You write as if the lack of RAII was only a minor inconvenience. I don't
agree with that.
One of the major problems with that lack, which means that resources
have to be managed manually, is that this management burden is "contagious".
With that I mean that if you have a type which needs to be destroyed
manually, that requirement is transferred to any other type that wants
to use that type as a member. (In other words, if you have eg. a struct
that needs to be constructed and destructed by explicitly calling some
functions, if you want to use that struct as a member of another struct,
you need to write equivalent construction/destruction functions for *that*
struct too, and the need to manually call them is "inherited" by that
struct. And so on.

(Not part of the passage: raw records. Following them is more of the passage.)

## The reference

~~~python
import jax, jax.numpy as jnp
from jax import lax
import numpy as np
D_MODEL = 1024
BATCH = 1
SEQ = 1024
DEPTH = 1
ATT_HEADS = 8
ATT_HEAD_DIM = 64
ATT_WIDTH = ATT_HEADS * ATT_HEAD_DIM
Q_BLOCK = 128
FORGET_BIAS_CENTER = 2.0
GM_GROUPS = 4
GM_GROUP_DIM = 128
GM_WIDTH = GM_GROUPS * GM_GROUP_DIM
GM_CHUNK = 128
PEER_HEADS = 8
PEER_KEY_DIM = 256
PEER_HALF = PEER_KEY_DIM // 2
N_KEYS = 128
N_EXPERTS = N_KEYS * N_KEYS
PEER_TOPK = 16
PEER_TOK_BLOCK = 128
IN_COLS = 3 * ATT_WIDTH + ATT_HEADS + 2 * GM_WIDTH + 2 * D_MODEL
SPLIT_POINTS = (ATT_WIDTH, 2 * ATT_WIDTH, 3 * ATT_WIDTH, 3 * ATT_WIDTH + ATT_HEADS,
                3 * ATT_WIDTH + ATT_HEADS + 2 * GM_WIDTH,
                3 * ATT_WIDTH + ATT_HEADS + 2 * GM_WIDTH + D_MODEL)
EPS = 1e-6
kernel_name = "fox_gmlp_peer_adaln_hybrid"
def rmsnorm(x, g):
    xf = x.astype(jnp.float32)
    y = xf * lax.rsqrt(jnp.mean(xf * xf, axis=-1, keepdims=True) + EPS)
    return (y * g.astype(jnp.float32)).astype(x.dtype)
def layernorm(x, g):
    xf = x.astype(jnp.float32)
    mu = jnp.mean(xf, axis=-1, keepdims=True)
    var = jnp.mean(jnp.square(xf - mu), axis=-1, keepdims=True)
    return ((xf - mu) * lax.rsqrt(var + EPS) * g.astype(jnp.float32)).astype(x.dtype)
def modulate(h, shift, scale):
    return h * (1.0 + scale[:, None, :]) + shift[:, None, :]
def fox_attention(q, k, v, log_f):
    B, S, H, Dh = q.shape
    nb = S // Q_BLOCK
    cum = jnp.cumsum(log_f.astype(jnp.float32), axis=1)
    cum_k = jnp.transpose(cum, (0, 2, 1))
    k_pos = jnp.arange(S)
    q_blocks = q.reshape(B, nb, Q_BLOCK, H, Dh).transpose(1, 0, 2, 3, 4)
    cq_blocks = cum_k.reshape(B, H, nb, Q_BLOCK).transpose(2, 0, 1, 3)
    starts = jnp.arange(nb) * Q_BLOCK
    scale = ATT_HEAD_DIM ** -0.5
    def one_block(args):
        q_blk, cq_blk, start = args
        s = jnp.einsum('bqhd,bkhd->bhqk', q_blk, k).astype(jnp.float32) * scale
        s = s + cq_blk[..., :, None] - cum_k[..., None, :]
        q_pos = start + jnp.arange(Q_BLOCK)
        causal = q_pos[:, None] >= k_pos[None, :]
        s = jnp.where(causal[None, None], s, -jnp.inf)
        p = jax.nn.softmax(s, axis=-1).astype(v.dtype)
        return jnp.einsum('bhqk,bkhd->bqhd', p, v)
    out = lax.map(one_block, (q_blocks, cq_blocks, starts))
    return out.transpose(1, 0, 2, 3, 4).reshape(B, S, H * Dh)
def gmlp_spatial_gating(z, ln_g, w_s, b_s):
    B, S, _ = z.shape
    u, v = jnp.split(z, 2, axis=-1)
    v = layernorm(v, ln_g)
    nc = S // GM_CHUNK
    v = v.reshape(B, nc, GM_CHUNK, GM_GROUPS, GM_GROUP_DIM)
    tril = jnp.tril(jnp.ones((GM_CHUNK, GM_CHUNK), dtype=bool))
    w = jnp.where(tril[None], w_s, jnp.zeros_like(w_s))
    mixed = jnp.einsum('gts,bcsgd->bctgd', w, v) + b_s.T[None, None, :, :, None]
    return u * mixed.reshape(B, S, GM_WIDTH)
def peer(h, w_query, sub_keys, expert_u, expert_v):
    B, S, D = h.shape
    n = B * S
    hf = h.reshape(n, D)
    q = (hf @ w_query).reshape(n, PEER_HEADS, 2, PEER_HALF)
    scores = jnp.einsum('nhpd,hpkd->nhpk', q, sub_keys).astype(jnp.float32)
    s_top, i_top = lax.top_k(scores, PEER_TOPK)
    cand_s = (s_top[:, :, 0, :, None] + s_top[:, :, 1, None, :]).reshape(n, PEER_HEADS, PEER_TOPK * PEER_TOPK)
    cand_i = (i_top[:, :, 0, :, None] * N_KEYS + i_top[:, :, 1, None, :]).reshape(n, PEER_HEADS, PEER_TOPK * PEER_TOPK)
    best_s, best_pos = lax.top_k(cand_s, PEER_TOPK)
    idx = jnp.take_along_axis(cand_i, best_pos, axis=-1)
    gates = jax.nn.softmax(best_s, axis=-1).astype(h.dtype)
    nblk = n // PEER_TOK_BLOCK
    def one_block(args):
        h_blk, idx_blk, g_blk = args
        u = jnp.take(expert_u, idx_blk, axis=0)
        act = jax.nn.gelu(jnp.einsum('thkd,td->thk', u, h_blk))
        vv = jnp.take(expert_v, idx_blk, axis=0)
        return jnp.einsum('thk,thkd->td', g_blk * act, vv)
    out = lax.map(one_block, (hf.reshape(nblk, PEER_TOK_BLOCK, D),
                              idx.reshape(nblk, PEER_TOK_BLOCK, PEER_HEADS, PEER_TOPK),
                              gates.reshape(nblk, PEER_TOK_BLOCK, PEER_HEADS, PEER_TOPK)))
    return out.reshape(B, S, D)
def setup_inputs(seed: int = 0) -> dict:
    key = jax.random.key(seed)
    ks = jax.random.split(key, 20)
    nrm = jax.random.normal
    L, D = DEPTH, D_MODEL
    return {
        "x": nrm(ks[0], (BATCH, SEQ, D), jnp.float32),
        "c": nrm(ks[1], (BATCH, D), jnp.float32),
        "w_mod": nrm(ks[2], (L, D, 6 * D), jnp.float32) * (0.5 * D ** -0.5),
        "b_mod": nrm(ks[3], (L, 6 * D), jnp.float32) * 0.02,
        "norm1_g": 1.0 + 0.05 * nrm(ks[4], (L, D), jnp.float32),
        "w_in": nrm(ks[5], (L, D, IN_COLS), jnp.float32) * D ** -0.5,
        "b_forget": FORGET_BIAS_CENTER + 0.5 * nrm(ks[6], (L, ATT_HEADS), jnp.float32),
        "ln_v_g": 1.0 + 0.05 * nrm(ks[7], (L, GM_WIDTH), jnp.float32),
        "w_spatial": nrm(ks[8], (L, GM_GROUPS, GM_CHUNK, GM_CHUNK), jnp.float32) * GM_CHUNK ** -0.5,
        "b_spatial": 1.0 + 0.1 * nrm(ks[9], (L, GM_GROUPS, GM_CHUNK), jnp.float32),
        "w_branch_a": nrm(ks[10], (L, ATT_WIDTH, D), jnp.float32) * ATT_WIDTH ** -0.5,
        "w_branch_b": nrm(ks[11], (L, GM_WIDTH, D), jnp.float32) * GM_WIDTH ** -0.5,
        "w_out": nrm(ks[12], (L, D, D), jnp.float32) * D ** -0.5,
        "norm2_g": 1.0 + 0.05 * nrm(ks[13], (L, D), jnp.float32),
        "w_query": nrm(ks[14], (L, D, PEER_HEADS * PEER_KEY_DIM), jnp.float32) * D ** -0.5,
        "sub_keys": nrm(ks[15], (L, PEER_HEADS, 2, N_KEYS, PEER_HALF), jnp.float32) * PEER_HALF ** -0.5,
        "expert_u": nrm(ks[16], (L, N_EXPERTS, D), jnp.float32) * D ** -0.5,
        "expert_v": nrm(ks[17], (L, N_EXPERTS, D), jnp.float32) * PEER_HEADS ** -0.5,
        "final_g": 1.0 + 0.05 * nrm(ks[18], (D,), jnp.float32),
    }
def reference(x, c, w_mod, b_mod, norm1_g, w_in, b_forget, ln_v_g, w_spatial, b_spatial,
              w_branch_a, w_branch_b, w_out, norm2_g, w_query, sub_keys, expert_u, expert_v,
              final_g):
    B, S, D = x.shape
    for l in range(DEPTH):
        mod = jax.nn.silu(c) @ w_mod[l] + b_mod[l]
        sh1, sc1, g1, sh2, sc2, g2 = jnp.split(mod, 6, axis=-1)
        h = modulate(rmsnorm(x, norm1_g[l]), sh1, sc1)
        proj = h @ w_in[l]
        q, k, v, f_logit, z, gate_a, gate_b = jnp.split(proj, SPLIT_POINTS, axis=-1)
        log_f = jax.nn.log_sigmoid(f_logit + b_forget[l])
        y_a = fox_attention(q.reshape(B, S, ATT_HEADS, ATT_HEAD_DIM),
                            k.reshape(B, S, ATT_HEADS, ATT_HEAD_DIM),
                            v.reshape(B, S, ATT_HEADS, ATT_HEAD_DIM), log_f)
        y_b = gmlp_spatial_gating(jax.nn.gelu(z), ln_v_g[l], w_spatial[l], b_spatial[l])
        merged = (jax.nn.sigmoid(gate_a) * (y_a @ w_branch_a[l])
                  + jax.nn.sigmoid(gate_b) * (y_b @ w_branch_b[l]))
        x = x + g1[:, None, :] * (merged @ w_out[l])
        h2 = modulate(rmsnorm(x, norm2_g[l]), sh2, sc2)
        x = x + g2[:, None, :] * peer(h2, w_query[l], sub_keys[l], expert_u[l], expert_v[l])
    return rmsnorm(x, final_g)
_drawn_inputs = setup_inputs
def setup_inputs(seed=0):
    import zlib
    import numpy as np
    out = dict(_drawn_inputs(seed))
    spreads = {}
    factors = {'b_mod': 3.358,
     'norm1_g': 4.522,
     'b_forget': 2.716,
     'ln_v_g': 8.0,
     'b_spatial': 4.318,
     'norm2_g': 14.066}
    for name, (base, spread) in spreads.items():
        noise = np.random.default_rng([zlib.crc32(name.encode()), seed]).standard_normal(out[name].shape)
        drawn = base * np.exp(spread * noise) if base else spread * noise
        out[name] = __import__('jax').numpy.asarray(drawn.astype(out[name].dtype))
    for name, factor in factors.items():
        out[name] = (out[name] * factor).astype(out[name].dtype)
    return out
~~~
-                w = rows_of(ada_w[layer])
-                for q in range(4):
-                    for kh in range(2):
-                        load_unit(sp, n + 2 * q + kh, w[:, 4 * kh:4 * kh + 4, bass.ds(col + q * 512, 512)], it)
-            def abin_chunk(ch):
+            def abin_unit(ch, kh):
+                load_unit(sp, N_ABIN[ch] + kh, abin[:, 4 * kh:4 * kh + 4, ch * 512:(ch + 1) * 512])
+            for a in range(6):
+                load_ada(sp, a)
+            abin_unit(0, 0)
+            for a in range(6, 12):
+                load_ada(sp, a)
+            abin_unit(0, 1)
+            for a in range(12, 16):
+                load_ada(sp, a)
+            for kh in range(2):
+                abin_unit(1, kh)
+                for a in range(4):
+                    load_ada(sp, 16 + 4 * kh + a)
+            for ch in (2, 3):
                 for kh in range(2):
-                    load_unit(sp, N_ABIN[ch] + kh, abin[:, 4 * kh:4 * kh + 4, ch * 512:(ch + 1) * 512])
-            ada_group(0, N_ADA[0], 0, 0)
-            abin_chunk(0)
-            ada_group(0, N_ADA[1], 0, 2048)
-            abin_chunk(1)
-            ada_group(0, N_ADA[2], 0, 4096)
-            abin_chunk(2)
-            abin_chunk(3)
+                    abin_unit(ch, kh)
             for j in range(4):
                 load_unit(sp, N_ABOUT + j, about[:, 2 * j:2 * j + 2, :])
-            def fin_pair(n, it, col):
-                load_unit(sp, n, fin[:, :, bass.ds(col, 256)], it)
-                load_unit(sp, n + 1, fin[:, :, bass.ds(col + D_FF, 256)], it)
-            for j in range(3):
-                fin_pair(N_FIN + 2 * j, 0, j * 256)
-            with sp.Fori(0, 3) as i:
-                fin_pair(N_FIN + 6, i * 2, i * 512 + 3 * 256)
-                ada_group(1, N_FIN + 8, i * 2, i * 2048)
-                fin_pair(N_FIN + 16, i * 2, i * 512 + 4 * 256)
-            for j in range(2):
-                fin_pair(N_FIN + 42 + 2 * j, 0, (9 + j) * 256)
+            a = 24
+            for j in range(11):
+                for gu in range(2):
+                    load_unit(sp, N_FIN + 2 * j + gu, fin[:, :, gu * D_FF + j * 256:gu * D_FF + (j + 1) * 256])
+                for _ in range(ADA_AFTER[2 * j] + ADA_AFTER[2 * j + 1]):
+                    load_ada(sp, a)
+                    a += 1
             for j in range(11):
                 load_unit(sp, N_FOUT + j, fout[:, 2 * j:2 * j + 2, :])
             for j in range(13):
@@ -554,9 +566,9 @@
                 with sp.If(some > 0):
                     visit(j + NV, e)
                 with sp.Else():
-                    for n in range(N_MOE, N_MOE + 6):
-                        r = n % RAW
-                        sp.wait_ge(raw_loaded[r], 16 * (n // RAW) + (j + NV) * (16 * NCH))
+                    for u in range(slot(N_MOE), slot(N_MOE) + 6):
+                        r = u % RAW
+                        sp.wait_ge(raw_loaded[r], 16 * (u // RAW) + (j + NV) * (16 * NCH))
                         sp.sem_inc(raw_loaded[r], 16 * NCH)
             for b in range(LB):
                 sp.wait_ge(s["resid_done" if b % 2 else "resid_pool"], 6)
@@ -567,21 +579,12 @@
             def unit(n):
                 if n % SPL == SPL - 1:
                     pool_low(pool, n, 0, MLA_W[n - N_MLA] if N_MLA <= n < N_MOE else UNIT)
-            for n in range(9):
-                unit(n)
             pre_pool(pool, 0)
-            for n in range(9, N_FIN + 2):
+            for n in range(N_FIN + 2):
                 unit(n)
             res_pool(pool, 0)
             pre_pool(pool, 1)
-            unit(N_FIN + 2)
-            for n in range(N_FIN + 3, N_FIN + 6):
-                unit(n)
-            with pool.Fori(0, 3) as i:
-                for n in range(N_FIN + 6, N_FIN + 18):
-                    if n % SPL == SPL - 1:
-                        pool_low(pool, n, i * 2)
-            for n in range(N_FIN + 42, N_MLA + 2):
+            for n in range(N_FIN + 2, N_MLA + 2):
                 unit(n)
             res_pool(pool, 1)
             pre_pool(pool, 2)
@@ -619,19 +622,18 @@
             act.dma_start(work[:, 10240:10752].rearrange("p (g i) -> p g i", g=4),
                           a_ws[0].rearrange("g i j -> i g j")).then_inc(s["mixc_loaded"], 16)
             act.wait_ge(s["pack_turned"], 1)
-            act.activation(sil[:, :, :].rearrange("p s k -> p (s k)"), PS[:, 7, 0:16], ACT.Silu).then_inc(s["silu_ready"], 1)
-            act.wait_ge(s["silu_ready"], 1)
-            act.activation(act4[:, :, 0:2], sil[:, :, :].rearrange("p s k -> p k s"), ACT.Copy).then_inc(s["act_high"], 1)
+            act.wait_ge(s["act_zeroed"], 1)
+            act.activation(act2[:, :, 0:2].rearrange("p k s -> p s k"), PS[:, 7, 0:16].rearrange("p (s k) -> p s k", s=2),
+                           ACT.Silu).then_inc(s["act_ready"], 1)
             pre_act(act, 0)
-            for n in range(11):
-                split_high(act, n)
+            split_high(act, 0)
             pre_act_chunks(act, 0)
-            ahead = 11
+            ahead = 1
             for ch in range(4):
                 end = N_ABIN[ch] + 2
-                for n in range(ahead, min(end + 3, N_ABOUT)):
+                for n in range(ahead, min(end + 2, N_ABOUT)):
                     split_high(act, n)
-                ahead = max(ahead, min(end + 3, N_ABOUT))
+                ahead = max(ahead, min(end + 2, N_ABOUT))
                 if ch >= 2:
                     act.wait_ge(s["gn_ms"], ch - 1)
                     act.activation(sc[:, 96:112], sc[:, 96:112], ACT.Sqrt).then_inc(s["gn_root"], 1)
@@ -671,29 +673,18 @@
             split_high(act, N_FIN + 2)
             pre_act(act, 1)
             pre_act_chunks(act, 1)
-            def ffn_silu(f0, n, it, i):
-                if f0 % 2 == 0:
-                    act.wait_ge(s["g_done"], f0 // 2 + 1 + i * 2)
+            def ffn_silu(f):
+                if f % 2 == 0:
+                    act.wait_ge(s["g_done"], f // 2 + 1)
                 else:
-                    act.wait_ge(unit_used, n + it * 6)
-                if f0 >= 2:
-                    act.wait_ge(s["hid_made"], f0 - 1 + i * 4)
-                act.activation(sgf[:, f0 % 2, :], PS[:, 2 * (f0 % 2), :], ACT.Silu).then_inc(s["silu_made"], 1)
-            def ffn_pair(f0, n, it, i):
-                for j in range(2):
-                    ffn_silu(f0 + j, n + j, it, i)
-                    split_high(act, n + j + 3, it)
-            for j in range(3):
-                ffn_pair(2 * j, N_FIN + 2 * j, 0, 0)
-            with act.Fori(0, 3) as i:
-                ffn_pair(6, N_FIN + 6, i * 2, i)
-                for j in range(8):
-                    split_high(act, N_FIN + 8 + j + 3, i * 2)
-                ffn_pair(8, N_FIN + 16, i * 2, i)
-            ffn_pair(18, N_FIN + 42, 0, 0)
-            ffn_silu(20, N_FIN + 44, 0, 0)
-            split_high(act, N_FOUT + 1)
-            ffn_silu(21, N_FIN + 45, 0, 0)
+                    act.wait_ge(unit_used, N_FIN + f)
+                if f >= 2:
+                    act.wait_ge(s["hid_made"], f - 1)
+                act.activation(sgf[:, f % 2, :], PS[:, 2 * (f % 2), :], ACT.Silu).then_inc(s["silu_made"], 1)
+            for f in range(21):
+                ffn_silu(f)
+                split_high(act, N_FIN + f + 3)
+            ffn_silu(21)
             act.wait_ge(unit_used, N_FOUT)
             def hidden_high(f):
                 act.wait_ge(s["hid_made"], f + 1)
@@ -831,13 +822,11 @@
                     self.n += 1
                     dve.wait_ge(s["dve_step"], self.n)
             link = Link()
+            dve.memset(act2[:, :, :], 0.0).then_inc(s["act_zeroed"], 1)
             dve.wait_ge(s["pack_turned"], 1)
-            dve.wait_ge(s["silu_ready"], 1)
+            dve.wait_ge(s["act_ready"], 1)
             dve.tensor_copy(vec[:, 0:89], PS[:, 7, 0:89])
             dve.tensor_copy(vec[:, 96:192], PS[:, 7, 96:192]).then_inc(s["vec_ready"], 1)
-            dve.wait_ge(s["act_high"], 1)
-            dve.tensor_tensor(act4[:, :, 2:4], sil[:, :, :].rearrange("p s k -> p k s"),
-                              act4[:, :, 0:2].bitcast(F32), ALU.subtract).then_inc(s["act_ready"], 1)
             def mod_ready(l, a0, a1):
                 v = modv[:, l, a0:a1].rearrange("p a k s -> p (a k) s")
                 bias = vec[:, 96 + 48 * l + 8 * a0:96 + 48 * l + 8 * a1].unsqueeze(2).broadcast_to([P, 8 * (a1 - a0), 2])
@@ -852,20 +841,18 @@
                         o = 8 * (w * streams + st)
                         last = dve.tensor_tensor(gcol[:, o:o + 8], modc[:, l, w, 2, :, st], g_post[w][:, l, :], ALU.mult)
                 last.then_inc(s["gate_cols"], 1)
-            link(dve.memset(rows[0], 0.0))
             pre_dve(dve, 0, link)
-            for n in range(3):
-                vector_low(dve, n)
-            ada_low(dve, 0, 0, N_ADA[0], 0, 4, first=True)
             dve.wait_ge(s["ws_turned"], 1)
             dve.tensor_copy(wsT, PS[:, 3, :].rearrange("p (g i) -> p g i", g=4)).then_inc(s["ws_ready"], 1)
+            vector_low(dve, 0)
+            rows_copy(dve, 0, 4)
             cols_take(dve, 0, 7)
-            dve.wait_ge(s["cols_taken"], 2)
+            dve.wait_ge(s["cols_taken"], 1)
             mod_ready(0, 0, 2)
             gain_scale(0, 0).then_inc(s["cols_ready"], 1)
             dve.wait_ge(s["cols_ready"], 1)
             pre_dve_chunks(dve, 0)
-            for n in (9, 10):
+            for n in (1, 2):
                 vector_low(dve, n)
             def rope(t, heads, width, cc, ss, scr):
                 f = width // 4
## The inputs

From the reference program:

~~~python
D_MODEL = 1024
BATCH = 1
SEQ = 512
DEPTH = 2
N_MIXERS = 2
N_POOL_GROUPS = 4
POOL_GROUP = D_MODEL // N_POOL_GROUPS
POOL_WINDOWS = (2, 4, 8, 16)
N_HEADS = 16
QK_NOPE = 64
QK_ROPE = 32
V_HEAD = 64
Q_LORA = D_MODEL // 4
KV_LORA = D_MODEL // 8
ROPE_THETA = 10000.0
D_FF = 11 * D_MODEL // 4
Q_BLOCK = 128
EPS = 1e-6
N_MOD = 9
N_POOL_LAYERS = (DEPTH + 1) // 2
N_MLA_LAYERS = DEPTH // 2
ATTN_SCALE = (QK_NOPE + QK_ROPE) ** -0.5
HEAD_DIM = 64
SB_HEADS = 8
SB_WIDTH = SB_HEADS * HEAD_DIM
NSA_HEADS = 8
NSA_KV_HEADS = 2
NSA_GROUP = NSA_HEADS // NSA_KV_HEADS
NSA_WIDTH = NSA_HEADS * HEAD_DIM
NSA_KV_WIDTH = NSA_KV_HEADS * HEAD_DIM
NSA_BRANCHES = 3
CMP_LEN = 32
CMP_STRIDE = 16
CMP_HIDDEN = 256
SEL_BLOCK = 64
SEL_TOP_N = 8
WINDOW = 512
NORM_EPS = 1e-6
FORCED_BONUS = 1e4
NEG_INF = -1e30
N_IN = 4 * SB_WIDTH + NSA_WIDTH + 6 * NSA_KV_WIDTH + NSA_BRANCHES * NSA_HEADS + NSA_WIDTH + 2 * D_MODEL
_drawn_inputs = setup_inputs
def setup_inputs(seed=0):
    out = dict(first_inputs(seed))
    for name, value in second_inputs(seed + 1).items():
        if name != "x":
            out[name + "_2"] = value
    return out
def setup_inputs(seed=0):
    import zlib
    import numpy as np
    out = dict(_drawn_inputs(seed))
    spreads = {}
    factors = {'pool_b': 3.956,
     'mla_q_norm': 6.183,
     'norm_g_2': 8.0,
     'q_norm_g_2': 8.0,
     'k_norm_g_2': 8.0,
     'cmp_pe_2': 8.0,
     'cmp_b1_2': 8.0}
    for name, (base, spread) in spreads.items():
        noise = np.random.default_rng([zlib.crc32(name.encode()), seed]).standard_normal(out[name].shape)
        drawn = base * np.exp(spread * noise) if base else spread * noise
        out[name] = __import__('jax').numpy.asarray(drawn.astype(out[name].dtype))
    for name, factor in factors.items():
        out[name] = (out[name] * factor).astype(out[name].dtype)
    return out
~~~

It can become quite complicated and burdensome.)
well, this comes down to coding style:
most data types of this sort are not allocated/freed directly, but are
allocated/freed via function calls.
say:
FOO_Context *ctx;
ctx=FOO_NewContext(...);
....
FOO_FreeContext(ctx);
however, rarely does this seem like a big deal.
also, the matter of multiple entry/exit points and releasing things also
has a typically straightforward solution:
if for some function it becomes awkward, it means the function is
probably doing too much and needs to be broken down into smaller ones.
typically, 5-25 lines is a good limit for a function size, as well as
the usual practice that a function only does a single conceptual
operation (as opposed to a function which does "this, that, and this
other thing"...).
It also makes generic programming a lot more difficult. If you make,
for example, a generic container, you have no way of knowing whether
the elements need to be properly destroyed before freeing them or not.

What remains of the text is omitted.